How does it affect me as a SAHD?
Well, I'm really glad you asked that. I consider myself to be a fairly intelligent person, and that makes me able to see the error of my ways. It also makes me able to help my kids as they grow up. I can teach them how to live life without regrets. At least not the type of regret that I have. I can teach them to go for things, to put themselves out there. I can teach them that it's okay to be afraid, but not to let that fear paralyze you. I can also teach them that It's never too late to fix old regrets. I can do that by finding a way to get back into school and finish the degree that I have always dreamed of having. If I can show them it will go a lot father than just telling them. That is one of my new goals in life. To get my college degree so that I can tell my kids that it's never too late to chase your dreams.

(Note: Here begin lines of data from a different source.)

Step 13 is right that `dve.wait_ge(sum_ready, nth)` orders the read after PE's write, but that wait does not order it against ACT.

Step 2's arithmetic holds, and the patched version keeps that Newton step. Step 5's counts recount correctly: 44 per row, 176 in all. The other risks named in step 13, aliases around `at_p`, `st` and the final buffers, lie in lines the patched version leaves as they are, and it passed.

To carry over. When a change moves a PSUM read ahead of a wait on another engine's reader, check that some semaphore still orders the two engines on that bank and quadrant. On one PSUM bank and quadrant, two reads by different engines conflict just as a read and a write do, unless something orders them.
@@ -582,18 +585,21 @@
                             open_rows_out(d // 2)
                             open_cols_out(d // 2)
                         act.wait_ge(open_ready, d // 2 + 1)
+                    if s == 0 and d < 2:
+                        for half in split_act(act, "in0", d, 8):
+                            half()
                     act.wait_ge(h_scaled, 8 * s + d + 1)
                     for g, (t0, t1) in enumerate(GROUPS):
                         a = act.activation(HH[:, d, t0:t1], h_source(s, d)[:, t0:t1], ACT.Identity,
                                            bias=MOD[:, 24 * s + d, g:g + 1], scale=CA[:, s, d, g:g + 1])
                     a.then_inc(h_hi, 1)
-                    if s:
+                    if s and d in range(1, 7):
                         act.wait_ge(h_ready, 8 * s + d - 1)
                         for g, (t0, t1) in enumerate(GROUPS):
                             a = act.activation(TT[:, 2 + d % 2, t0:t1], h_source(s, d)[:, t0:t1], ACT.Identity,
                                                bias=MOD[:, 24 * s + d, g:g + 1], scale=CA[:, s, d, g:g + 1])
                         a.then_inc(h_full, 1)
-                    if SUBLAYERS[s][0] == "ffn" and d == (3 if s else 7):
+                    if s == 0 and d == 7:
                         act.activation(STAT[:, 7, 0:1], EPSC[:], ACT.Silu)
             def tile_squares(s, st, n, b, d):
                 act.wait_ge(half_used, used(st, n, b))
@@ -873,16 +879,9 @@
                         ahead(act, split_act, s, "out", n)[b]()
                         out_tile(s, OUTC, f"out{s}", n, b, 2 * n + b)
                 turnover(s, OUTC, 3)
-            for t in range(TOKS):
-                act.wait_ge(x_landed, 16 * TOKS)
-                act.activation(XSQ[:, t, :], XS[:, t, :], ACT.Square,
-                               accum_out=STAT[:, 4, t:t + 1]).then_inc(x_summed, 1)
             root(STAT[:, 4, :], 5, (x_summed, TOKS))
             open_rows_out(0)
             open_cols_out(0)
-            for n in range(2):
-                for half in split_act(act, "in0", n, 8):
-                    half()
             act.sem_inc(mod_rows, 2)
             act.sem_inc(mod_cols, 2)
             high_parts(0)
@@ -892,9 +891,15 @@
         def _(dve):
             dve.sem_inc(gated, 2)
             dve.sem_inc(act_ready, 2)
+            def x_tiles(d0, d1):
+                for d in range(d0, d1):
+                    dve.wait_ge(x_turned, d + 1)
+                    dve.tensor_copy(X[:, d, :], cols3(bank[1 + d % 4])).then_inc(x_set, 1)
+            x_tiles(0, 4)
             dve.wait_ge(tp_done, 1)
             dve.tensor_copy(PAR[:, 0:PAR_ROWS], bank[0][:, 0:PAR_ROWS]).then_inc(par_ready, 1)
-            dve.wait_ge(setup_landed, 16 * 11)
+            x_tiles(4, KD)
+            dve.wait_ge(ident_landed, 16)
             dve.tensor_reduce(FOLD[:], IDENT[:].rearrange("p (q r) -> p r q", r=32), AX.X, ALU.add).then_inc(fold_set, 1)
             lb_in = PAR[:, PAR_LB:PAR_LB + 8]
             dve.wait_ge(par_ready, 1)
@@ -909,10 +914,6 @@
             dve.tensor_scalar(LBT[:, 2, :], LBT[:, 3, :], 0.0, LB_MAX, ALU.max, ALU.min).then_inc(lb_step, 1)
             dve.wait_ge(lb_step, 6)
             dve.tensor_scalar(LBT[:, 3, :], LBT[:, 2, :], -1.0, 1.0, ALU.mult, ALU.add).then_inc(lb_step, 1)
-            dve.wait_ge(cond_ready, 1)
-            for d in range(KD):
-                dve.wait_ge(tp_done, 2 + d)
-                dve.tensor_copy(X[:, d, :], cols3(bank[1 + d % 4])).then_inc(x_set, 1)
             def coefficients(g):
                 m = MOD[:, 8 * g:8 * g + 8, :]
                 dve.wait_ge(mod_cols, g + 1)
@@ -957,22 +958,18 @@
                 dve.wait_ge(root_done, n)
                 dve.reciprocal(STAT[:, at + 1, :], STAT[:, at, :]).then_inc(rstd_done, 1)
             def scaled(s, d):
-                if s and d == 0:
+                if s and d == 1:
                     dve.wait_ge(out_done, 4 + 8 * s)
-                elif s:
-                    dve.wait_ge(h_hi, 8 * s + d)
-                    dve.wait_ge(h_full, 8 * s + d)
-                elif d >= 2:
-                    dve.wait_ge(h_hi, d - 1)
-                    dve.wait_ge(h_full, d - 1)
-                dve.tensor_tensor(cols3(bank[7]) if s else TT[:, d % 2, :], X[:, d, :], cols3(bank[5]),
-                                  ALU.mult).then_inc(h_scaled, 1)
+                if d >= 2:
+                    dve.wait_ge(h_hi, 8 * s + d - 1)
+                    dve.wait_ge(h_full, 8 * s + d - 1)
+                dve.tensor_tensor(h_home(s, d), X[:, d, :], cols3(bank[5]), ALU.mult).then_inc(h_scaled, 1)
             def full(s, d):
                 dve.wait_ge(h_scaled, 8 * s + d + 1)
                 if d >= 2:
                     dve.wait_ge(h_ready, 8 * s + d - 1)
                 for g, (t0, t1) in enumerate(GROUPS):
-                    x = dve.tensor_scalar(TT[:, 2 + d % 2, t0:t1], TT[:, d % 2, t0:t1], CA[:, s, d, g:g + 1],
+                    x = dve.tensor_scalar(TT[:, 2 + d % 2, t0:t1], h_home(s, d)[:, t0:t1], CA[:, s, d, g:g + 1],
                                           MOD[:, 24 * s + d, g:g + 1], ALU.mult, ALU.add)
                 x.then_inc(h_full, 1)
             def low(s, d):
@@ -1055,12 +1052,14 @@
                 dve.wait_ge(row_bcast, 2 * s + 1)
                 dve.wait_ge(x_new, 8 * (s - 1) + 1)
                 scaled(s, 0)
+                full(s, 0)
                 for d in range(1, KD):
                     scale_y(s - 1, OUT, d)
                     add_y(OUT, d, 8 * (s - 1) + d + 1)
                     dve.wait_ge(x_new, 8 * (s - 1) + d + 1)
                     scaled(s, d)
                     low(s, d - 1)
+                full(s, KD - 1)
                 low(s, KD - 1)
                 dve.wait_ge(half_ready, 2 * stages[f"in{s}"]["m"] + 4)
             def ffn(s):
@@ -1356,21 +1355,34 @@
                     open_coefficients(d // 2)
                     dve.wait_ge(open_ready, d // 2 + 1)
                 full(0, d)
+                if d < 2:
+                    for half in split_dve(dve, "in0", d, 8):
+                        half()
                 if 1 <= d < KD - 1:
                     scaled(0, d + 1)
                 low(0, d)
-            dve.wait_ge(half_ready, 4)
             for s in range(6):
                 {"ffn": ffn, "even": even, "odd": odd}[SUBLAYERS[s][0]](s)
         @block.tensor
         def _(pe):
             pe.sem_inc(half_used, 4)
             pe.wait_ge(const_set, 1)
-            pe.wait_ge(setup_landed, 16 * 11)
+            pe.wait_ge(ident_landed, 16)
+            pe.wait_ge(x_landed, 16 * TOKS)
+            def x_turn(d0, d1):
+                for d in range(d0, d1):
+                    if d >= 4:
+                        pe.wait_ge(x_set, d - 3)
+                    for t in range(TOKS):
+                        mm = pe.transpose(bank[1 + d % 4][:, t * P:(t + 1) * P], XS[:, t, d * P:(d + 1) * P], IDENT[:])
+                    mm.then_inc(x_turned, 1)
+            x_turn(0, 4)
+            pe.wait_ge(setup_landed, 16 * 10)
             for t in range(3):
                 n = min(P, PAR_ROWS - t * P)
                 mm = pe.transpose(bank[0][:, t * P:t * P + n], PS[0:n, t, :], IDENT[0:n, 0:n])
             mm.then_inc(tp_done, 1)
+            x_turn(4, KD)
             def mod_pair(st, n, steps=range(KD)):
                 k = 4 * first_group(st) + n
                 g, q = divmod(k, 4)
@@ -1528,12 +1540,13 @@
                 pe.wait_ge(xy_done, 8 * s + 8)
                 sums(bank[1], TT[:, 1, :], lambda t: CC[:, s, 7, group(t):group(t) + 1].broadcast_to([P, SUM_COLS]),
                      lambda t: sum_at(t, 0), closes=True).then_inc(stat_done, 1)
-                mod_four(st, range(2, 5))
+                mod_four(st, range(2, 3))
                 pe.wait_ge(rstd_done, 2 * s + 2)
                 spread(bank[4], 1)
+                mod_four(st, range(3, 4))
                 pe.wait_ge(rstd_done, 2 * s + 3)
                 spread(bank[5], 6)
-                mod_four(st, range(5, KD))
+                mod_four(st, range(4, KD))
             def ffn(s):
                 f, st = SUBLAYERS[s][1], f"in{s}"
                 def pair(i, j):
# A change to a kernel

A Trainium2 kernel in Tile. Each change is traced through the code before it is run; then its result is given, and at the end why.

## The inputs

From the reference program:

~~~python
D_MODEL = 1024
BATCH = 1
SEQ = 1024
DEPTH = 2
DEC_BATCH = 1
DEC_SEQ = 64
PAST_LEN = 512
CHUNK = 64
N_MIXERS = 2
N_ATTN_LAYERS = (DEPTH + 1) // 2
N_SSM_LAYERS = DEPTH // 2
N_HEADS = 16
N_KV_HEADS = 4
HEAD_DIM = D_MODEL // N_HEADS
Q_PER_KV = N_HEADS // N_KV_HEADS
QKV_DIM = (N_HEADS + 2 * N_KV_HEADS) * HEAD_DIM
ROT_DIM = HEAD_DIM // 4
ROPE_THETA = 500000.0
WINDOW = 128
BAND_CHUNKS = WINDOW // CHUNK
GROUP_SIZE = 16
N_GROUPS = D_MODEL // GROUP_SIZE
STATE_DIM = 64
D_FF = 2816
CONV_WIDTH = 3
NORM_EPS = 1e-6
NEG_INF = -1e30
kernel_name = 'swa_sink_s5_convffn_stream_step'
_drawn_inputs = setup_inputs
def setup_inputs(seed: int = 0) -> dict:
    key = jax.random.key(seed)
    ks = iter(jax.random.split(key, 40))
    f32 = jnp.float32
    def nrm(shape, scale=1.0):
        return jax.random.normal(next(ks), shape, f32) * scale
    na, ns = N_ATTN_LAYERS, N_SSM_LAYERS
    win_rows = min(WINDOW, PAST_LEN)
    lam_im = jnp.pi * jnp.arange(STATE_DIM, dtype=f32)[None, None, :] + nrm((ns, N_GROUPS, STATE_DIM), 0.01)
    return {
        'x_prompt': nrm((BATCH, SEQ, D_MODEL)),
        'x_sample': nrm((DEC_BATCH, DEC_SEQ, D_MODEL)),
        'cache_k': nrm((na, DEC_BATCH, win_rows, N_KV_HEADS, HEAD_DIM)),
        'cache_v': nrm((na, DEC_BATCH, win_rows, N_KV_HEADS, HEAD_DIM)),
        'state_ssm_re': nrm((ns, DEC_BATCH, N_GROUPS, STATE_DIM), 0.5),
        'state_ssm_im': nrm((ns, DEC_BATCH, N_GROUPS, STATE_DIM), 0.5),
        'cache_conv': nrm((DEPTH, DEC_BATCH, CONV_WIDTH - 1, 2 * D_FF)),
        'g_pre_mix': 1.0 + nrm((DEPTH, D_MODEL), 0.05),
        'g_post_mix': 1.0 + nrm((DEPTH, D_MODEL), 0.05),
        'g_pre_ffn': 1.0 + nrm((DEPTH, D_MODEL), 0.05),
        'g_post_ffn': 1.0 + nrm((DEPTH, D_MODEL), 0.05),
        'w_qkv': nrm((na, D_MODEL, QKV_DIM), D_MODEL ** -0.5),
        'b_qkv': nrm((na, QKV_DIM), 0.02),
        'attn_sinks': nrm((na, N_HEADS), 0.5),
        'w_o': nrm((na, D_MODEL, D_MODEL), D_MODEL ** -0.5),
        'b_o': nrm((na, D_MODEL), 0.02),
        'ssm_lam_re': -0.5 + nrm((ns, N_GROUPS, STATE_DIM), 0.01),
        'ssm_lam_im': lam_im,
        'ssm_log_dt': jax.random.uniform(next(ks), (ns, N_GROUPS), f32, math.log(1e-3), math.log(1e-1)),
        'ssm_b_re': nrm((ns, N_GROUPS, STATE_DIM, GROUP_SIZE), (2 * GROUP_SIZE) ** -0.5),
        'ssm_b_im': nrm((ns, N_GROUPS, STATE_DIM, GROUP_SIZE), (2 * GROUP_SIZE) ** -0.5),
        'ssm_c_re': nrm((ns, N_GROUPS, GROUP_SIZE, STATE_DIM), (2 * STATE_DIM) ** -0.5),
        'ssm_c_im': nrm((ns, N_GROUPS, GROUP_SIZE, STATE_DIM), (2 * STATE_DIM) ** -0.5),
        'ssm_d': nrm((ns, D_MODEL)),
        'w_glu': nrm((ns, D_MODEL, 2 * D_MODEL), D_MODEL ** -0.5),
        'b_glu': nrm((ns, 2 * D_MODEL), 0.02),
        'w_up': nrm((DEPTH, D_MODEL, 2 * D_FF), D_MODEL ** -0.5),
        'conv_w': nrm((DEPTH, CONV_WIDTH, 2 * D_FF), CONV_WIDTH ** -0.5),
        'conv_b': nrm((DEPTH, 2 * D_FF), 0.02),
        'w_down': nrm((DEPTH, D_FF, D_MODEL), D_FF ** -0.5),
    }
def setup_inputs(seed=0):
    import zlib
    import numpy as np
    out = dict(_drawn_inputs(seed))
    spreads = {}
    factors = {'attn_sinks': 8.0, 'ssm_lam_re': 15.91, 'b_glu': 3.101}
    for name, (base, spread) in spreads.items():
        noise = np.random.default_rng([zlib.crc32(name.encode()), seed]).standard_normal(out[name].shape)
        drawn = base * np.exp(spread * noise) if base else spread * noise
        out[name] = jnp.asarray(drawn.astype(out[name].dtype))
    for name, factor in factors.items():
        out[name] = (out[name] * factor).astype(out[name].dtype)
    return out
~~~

Life can change in an instant.
A lot of this thankfulness and regret thinking has been brought on by the recent holiday. However, a lot has been brought on by an article in Sports Illustrated that I read recently. In the November 29, 2010 issue there is an article about a young lady that really touched me. I put a link to it here in case you wanted to check it out. It was written by Chris Ballard about Jill Costello, a coxswain for the Cal crew team. I really know nothing about crew other than they row a boat. So, next to nothing. Well this young lady eventually passed away from lung cancer even though she had never smoked in her life. It started with some abdominal discomfort and then just got worse from there.  "Jill had gone from being a carefree college student to being told she probably had nine months to live." Well reading this just made me really realize even more fully that we are here for such a short time, and it can be taken from us in an instant. It made me go back to the issue of regret. I don't want to be told tomorrow that I have nine months to live and know that I never gave my full effort to accomplishing the things I've always wanted to in life. More importantly, I want my kids to not have any real regrets. I want them to live life without fear of regret. I want them to be happy and know that they always gave their best effort at what they are trying to do.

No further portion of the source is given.